HTTPArchive/data-pipeline

Page summary reports contain duplicates

Themanwithoutaplan opened this issue · 4 comments

I only discovered this by chance and I'm not sure how many other instances there are of but at least in the 2022-06-01 desktop query the test 220609_Dx5G_1613T (www.jnj.com) appears twice and this shouldn't be the case.

Agreed, something doesn't look right. There are 3,252 duplicate WPT IDs in the 2022_06_01_desktop table.

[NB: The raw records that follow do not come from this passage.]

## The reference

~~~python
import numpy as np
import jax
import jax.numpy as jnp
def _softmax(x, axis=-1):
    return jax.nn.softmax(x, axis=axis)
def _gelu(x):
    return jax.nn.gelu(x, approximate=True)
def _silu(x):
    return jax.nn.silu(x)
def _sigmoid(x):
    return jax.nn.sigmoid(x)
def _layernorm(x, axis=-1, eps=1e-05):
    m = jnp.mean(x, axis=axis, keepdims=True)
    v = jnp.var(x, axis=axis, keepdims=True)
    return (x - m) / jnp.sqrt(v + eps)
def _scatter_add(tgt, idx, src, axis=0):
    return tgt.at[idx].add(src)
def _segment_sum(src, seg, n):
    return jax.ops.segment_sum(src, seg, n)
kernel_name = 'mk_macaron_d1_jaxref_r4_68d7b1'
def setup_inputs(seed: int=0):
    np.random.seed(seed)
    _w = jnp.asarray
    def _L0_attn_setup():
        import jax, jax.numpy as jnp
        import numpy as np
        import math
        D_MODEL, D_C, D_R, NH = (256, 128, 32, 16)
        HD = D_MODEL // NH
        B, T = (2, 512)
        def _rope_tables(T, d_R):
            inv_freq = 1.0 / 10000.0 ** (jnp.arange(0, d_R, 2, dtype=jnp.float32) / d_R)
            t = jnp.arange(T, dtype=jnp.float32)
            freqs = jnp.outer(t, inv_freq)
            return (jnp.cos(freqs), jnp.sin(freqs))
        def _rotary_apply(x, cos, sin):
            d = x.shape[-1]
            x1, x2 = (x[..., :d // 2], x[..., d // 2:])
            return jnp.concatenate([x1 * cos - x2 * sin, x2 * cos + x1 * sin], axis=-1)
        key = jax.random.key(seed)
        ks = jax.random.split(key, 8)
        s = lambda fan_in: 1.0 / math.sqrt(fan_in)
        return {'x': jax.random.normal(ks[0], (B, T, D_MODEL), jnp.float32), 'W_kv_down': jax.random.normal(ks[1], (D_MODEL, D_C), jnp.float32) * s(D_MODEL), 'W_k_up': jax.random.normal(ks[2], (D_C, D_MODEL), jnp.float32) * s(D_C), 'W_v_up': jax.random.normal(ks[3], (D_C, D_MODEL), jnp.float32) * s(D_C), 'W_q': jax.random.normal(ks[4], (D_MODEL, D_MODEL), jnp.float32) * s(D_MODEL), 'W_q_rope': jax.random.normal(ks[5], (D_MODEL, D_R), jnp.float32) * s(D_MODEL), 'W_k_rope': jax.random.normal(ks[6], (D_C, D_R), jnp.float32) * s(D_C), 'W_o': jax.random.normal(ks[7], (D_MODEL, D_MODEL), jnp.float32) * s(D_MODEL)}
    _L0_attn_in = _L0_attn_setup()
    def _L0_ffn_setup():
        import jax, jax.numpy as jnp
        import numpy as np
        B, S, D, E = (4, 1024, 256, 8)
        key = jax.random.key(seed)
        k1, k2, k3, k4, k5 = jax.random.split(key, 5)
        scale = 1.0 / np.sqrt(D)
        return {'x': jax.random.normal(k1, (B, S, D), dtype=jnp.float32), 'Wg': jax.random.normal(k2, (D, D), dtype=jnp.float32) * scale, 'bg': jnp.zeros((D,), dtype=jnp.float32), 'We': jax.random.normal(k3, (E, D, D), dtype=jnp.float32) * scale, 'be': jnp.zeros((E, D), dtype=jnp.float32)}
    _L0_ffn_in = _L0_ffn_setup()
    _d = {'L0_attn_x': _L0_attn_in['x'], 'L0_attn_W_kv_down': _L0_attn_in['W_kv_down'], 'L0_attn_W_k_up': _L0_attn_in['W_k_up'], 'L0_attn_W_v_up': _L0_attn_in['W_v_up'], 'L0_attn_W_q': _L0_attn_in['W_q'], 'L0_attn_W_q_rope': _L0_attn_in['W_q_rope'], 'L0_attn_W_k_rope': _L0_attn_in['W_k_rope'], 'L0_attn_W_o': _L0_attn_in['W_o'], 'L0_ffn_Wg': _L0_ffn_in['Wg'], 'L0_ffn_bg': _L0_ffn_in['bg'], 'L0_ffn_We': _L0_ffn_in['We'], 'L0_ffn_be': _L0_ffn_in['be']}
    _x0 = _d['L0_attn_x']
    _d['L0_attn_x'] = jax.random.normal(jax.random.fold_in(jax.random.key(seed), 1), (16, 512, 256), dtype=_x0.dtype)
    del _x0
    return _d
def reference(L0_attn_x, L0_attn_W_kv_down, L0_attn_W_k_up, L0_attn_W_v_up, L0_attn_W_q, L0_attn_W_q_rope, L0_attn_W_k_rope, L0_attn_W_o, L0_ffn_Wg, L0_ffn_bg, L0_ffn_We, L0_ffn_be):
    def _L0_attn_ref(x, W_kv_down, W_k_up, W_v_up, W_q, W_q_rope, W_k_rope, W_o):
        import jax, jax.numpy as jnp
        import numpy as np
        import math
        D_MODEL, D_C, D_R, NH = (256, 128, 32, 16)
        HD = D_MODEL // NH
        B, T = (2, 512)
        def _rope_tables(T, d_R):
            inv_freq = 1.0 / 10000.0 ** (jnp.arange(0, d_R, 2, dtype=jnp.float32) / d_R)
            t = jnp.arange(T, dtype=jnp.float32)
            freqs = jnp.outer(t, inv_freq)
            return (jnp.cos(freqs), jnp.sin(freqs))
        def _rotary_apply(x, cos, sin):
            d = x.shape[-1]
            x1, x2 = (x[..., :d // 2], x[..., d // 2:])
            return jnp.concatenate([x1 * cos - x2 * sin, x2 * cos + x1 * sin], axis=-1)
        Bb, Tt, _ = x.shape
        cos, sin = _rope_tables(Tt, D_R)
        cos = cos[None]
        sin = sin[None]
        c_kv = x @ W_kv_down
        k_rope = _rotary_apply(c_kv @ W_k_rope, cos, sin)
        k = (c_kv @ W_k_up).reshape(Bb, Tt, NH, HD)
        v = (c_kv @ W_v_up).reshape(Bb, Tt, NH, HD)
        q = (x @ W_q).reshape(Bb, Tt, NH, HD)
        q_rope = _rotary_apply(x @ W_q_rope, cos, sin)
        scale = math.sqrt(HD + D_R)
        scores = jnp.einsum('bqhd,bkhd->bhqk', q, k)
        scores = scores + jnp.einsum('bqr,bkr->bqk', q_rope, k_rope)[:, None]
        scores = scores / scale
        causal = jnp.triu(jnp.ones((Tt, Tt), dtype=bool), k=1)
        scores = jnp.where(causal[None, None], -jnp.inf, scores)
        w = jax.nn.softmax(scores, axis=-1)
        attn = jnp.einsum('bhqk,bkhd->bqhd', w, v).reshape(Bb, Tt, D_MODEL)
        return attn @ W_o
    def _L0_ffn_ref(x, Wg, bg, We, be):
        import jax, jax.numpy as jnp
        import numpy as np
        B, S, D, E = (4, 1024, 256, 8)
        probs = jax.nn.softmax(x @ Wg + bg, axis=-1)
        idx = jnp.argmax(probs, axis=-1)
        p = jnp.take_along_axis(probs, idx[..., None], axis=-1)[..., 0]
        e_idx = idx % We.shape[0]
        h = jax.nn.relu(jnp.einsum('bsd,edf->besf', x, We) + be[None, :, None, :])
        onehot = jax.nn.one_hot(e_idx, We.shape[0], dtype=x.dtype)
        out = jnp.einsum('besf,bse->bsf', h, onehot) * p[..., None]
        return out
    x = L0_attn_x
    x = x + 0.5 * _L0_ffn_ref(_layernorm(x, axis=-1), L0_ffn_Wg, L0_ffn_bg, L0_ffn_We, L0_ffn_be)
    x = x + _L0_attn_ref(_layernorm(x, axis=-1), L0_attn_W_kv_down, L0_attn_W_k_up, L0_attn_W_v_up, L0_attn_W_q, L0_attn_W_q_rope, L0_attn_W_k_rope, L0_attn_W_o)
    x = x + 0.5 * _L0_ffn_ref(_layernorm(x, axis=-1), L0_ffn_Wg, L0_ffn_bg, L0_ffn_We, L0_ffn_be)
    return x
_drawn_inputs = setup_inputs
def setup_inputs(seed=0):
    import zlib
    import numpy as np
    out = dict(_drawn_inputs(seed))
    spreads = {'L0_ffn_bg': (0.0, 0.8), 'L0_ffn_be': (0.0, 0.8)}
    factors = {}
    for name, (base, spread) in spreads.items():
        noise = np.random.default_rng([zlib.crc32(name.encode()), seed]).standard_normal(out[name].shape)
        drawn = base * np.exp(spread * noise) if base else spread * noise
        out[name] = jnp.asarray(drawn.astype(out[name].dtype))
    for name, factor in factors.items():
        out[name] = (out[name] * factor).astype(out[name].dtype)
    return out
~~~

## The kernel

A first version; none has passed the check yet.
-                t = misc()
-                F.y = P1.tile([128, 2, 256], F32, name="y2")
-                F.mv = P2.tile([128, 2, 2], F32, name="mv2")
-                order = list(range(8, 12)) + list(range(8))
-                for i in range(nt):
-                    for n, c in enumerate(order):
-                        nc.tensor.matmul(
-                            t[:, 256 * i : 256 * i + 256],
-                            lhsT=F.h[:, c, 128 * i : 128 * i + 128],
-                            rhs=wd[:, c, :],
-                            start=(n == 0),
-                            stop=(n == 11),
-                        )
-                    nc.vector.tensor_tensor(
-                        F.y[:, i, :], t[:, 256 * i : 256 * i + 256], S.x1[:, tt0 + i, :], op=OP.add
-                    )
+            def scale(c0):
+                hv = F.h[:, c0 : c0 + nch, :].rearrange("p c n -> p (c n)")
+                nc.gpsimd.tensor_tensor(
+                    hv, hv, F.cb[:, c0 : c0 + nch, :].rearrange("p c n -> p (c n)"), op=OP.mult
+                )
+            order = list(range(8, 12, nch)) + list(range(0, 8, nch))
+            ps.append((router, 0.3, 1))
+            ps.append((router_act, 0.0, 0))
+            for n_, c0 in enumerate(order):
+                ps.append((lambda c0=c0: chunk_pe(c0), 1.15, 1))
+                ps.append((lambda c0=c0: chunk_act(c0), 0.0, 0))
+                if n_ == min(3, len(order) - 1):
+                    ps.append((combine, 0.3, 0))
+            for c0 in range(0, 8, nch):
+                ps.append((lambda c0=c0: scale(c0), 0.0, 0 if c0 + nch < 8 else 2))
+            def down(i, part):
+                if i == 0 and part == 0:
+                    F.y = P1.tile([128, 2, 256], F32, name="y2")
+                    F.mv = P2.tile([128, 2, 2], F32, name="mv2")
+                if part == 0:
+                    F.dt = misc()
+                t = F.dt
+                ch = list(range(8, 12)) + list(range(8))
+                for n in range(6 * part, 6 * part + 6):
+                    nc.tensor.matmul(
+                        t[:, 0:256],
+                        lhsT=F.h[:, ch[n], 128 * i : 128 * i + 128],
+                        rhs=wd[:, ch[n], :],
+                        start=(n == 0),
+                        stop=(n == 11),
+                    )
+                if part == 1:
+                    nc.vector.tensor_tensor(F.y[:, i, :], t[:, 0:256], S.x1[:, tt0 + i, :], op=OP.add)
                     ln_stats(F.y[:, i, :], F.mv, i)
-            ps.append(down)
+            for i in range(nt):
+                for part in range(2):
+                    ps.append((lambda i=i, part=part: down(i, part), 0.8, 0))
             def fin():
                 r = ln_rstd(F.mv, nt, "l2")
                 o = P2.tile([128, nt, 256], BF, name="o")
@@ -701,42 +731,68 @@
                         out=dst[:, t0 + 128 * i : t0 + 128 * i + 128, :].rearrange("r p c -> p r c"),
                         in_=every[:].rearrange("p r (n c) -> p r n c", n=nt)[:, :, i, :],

It's straightforward to remove the duplicates but we should also try to understand how it happened. FWIW there are 0 duplicates in the July table, so this may be unique to the streaming pipeline.

2022-06 mobile - 3946 duplicates

bquxjob_14def594_1830fe5f0ad.csv

SELECT wptid, COUNT(1) as count_wptids, ARRAY_AGG(DISTINCT url) as urls, ARRAY_LENGTH(ARRAY_AGG(DISTINCT url)) as count_urls
FROM `httparchive.summary_pages.2022_06_01_mobile`
GROUP BY 1
HAVING COUNT(1) > 1
ORDER BY 2 DESC

2022-06 desktop - 3252 duplicates

bquxjob_16304447_1830fe8e23a.csv

SELECT wptid, COUNT(1) as count_wptids, ARRAY_AGG(DISTINCT url) as urls, ARRAY_LENGTH(ARRAY_AGG(DISTINCT url)) as count_urls
FROM `httparchive.summary_pages.2022_06_01_desktop`
GROUP BY 1
HAVING COUNT(1) > 1
ORDER BY 2 DESC

2022-05 desktop - 87 duplicates

bquxjob_60149832_1830ffc8781.csv

SELECT wptid, COUNT(1) as count_wptids, ARRAY_AGG(DISTINCT url) as urls, ARRAY_LENGTH(ARRAY_AGG(DISTINCT url)) as count_urls
FROM `httparchive.summary_pages.2022_05_01_desktop`
GROUP BY 1
HAVING COUNT(1) > 1
ORDER BY 2 DESC

These older jobs are harder to research, but similar to #133, this is likely due to issues encountered when implementing the streaming pipeline around that time. Since we will no longer use the streaming approach to loading BigQuery, this should not be expected in the future.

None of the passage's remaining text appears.